Так что, снимая фильм одним планом, дабы «не нарушить течение времени», режиссер на самом деле на 90 минут погружает зрителя в абсолютно призрачную реальность, где времени нет, никакого — ни исторического, ни физического, ни физиологического времени жизни. Избегая перерывов, купюр и монтажных склеек, не позволяя отвлечься ни на минуту, он заставляет нас на полтора часа зависнуть в неком вневременном пространстве Культуры, где царствует один только «дух», бескомпромиссно отделенный от плоти. Иначе нельзя. Без этого репрессивного подхода Культурой не проникнуться, не напитаться.

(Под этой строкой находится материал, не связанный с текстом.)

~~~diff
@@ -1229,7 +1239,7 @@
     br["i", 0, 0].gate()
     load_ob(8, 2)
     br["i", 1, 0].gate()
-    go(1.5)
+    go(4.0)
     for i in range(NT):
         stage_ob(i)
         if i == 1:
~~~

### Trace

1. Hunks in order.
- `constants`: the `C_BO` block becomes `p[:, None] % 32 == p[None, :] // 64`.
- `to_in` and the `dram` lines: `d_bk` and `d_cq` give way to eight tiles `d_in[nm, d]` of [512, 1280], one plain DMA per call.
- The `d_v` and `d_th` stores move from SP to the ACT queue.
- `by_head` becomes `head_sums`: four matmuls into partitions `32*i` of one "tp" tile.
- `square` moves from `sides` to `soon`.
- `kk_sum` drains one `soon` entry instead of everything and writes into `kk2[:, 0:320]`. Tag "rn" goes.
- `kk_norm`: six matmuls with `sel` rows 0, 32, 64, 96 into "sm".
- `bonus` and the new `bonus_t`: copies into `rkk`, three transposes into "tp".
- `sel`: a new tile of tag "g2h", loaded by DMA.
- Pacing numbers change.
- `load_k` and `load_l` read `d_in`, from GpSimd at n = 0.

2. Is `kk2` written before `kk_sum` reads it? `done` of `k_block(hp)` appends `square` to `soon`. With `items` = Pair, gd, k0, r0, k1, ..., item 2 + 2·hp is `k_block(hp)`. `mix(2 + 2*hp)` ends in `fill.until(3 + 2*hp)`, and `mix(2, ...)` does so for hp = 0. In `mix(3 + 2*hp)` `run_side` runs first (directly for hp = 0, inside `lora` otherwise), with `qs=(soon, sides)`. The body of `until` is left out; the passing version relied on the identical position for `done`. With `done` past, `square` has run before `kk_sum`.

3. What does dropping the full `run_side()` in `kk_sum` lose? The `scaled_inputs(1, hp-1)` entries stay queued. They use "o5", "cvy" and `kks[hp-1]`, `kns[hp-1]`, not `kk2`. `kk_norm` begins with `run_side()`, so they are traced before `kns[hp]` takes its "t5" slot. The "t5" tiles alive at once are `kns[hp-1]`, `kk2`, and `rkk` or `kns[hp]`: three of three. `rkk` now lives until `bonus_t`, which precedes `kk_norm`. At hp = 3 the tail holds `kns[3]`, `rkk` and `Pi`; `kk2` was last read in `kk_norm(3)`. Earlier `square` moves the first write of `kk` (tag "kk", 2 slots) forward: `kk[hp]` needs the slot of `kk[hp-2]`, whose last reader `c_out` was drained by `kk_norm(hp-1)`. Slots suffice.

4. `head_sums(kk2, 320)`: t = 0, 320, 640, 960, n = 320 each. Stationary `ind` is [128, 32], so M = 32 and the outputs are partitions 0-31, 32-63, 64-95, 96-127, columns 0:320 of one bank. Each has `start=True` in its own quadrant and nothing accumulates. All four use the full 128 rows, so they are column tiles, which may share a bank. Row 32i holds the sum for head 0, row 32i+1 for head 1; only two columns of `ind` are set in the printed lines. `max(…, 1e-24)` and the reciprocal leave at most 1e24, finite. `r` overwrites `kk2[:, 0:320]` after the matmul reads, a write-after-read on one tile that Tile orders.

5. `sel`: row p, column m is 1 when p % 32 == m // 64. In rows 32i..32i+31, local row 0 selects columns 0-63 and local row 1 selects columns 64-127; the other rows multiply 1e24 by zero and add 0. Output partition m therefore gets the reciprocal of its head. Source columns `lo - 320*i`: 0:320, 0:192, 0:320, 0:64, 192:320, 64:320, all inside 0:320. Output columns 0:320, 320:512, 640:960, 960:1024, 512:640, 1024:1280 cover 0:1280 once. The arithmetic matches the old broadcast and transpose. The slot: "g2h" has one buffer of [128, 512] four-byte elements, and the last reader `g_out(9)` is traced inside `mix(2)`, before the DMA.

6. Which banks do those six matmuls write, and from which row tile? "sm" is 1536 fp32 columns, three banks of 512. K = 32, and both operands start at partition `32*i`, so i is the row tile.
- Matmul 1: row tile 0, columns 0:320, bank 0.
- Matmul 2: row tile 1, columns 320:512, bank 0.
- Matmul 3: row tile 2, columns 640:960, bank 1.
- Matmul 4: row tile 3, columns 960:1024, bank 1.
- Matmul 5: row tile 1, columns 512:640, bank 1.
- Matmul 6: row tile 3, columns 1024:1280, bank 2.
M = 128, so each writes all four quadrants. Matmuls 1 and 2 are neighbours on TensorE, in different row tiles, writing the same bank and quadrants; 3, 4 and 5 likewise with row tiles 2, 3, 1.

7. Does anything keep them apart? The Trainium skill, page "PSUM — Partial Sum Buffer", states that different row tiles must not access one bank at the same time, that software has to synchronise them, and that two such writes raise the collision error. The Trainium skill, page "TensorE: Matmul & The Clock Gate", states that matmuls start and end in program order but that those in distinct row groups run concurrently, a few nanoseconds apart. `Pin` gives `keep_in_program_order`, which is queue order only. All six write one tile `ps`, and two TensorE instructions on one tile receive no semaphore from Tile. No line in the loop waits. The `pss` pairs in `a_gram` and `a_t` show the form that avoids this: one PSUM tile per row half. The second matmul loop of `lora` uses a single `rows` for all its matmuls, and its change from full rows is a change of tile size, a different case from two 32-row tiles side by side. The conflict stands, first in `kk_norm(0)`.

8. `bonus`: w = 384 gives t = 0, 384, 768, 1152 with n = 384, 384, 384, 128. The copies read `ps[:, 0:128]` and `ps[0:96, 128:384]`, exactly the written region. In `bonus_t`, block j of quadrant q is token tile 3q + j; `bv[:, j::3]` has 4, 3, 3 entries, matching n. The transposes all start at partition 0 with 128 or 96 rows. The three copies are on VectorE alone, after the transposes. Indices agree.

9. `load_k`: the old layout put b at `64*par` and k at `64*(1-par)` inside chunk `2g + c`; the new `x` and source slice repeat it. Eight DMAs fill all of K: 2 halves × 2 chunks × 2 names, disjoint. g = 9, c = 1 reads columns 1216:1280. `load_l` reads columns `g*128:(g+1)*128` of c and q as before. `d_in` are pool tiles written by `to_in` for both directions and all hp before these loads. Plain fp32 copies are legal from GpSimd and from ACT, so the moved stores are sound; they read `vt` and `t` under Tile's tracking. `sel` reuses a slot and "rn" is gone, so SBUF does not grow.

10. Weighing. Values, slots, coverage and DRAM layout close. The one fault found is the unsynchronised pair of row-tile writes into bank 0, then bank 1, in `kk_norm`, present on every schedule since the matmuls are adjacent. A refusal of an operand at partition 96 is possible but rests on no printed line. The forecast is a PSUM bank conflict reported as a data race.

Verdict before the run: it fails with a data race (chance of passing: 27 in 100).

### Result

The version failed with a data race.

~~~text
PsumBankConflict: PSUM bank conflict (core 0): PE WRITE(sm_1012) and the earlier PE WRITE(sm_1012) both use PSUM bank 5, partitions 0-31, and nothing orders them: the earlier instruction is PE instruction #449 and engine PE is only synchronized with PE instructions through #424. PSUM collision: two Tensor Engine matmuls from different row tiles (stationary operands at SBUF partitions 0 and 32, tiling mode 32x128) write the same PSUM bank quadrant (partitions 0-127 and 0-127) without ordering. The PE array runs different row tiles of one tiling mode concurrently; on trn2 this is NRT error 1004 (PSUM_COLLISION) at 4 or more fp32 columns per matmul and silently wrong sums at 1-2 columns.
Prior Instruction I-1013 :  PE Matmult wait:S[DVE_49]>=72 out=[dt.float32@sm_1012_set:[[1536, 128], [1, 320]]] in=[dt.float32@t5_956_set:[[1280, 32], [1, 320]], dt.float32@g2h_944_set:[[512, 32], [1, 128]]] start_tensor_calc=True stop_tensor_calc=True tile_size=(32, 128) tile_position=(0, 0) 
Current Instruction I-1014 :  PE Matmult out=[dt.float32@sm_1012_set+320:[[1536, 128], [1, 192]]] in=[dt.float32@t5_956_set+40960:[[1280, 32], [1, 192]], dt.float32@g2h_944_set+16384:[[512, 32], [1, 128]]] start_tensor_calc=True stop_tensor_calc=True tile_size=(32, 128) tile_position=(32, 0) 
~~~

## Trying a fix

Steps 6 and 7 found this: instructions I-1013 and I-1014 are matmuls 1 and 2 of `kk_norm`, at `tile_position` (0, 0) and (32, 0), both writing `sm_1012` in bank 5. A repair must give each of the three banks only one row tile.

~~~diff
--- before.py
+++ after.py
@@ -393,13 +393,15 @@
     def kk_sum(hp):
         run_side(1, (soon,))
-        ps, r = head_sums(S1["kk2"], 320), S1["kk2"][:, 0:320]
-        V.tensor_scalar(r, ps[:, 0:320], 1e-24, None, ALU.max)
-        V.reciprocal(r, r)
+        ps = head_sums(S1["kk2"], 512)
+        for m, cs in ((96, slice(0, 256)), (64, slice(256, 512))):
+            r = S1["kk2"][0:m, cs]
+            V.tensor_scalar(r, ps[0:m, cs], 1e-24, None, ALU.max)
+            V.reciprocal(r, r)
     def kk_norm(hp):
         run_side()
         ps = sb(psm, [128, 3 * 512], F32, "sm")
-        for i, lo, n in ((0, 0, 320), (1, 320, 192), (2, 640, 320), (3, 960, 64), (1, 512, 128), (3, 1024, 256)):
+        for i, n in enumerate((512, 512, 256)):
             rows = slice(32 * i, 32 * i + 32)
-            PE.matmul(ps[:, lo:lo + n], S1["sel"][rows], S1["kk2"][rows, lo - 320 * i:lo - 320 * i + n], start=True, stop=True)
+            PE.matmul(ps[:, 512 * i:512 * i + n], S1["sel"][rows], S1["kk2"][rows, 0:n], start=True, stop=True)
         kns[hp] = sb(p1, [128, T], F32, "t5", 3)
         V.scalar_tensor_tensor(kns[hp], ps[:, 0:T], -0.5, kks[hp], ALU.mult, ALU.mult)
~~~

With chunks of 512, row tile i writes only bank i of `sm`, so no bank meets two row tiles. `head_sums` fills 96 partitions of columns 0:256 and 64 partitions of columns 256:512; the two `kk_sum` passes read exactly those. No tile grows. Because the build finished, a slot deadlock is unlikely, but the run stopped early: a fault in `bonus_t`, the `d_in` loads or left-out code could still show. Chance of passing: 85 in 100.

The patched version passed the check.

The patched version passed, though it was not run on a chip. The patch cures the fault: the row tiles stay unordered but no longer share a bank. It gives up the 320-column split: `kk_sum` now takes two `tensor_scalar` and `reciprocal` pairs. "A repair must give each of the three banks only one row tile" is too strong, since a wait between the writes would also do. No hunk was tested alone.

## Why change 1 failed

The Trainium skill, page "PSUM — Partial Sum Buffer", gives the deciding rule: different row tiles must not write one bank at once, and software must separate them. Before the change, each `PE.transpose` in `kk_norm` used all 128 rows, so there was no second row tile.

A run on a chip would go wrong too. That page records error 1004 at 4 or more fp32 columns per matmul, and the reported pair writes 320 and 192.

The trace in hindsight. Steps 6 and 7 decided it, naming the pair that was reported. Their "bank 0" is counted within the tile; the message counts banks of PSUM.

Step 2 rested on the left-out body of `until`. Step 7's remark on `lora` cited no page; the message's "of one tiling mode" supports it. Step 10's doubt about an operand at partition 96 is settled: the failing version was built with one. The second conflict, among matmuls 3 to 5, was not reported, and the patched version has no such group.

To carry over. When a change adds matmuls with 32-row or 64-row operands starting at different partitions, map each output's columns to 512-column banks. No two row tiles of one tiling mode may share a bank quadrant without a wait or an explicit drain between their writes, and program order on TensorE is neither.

Этот-то репрессивный подход и вызывает сопротивление даже у тех, кто искренне разделяет преклонение создателя фильма перед нетленными ценностями культуры и миром возвышенных, духовных стремлений.
Совершенно иная стратегия у Муратовой. «Чеховские мотивы» — тоже картина про связь времен. Тут тоже есть диалог с классикой, но классическое наследие представляют не знаменитые шедевры Эрмитажа, а два не самых известных чеховских произведения — рассказ «Тяжелые люди» и пьеса-шутка «Татьяна Репина», — плюс к тому балетный номер, который герои смотрят по телевизору, парочка романсов и — тут дерзость Муратовой по части воссоздания на экране «сакрального» вполне сопоставима с сокуровской — православный обряд венчания, воспроизведенный в картине полностью, в масштабе один к одному.
«Культура и искусство» в «Чеховских мотивах» не ограждены музейными стенами, но принципиально растворены в обыденности, в повседневном существовании самых что ни на есть заурядных, «второстепенных» людей с их мелочными страстями, нескончаемыми скандалами и странноватой зацикленностью сознания. Виртуозно перемешивая в картине свои собственные и чеховские речевые приемы, реплики, детали, коллизии, бытовые приметы рубежа XIX–XX, XX–XXI веков, Муратова настаивает, что в национальной жизни за сто лет мало что изменилось. «Россия, которую мы потеряли», и общество, которое обрели, похожи друг на друга, как близнецы: та же патриархальная тяжесть, то же наносное православие, то же неравенство, слабости, обиды, грехи, то же неумение поладить даже с самыми близкими — и та же несмотря на все это пленительная, живая, неистребимая жизнь.
Сокуров, устанавливая жесточайшую «музейную» иерархию, изгоняет из своей картины всякую стихийную жизнь. Муратова как истинная анархистка иерархию отметает: формы культуры — будь то храмовый ритуал, бытовые нормы и правила, опера и балет, классические тексты и т. п. — сами по себе гроша ломаного не стоят. Если они не наполнены жизнью, культурная оболочка взрывается, летит в тартарары, и Муратова взирает на это с нескрываемым восхищением.
Весь фильм — цепь зеркально отражающихся друг в друге и возрастающих по силе скандалов подобного рода.
Пролог, где хозяйские дети взахлеб спорят с рабочими, что за сооружение те возводят у них во дворе: «сарай или магазин», — это так, репетиция, хотя мальчоночка в очочках — «киндер-сюрприз» — истерически топает ножками и трясет варежками, пришитыми к рукавам пальто, а рабочий в телогрейке — герой А. Баширова — раз двенадцать повторяет с угрозой: «Вот увидишь, построю вам магазин, если сестру постарше не приведешь…» Потом, как водится у Муратовой, скандал перерастает в балет; персонаж Баширова на общем плане исполняет нечто, напоминающее «Танец маленьких лебедей», и под занавес начавшегося дождя смачно падает в лужу.